Top of RECORD EXCERPTS

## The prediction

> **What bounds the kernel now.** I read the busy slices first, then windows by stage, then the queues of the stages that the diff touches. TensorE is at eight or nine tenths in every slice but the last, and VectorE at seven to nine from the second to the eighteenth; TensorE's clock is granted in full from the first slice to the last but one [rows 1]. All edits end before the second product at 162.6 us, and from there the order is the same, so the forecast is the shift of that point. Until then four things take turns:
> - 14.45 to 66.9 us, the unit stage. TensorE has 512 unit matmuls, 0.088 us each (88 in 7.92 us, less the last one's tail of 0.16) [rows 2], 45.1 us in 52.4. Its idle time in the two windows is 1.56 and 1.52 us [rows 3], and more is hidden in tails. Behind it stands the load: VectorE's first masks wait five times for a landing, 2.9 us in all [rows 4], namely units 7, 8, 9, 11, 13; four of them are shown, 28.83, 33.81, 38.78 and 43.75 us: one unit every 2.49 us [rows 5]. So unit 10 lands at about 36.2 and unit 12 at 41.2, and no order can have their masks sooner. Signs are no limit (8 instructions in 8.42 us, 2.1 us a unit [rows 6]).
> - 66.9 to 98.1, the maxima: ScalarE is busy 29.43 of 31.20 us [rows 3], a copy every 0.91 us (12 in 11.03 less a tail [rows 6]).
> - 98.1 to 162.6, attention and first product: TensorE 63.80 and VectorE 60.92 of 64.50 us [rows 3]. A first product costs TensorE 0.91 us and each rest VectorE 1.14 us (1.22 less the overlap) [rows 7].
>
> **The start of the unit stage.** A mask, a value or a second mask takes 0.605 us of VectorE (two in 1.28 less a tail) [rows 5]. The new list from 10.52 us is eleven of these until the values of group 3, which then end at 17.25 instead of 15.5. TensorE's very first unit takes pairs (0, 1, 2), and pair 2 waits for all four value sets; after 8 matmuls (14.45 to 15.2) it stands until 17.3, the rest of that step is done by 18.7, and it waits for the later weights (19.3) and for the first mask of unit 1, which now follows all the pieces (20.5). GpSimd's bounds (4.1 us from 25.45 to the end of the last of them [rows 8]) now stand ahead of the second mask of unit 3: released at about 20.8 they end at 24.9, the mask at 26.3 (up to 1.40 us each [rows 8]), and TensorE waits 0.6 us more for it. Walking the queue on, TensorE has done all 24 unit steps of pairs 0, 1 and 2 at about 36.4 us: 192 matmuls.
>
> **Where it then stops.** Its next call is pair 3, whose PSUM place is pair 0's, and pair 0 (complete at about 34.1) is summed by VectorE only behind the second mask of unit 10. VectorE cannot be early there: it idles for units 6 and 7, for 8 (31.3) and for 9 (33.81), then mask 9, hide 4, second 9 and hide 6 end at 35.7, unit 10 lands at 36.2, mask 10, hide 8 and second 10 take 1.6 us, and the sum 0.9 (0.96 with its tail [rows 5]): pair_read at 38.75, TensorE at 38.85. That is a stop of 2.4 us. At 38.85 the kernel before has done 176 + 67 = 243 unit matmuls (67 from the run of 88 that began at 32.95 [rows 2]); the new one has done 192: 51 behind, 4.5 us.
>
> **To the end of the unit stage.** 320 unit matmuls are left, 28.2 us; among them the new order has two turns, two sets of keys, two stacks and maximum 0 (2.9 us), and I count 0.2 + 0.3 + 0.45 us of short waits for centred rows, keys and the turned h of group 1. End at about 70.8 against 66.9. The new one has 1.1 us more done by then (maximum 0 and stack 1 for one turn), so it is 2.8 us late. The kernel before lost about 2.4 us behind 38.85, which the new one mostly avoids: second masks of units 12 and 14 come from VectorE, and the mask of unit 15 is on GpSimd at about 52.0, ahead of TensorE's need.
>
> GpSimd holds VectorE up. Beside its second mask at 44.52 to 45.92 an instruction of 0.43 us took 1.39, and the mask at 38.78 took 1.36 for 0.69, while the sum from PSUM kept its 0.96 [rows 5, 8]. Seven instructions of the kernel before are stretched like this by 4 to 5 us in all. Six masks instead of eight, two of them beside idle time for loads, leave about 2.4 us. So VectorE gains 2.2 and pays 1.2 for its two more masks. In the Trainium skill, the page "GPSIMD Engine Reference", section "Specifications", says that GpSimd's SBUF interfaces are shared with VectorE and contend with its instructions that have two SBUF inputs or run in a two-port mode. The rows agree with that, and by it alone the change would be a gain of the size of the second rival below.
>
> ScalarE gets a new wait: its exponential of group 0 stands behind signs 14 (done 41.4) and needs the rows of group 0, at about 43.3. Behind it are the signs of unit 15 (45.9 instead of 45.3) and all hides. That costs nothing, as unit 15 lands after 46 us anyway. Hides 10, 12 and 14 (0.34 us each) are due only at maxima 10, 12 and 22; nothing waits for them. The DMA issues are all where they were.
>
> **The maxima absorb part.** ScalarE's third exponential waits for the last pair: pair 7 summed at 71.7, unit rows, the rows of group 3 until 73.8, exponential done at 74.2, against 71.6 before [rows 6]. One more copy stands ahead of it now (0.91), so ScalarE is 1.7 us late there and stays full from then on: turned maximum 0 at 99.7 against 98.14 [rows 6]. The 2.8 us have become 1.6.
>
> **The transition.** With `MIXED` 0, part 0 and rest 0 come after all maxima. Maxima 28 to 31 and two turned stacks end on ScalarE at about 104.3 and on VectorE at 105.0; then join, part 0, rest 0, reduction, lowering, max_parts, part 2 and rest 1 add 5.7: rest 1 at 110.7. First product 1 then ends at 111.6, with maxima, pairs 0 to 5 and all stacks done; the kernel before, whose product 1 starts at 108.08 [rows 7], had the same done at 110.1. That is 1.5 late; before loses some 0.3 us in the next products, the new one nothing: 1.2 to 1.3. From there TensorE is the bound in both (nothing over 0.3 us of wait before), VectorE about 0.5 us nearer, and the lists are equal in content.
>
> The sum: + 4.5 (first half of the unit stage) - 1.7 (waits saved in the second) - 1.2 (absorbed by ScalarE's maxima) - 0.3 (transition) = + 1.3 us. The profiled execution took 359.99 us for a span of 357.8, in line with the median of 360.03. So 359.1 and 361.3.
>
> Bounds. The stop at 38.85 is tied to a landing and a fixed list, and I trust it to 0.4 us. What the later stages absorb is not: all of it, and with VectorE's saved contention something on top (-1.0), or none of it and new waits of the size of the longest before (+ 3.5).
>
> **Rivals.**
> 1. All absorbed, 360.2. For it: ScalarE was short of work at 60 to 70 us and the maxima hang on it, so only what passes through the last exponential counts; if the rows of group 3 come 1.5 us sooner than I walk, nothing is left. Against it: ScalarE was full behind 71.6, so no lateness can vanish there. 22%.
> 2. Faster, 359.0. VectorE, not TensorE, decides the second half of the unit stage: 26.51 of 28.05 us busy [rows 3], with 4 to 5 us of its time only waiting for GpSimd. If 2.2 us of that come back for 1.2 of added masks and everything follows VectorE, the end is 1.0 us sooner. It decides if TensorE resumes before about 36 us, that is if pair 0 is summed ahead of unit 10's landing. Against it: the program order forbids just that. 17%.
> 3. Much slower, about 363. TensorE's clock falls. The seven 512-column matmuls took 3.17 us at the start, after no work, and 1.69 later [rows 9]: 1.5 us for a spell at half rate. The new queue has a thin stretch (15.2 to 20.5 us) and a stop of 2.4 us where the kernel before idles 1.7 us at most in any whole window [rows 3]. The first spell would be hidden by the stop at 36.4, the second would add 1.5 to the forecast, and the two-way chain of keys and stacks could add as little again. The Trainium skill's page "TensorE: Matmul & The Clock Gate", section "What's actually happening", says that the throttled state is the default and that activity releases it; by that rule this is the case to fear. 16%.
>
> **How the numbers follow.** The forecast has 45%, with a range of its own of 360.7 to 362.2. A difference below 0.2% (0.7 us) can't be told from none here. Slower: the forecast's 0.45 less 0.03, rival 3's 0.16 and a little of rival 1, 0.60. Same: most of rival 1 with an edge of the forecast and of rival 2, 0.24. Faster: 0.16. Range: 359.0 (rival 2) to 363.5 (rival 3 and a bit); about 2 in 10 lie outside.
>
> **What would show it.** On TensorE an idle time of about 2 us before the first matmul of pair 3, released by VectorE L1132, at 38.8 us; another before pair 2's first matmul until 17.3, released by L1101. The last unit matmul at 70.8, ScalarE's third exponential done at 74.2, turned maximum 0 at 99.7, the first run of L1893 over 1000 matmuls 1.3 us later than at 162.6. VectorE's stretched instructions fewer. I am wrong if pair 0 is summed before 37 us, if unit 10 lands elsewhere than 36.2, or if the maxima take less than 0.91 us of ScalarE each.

Bottom of RECORD EXCERPTS

EXERCISE GOAL
Please output only the lines from the first line of the entries through the line with "bounds the kernel", both included, exactly as written.

SOLUTION
## The prediction

> **What bounds the kernel now.** I read the busy slices first, then windows by stage, then the queues of the stages that the diff touches. TensorE is at eight or nine tenths in every slice but the last, and VectorE at seven to nine from the second to the eighteenth; TensorE's clock is granted in full from the first slice to the last but one [rows 1]. All edits end before the second product at 162.6 us, and from there the order is the same, so the forecast is the shift of that point. Until then four things take turns:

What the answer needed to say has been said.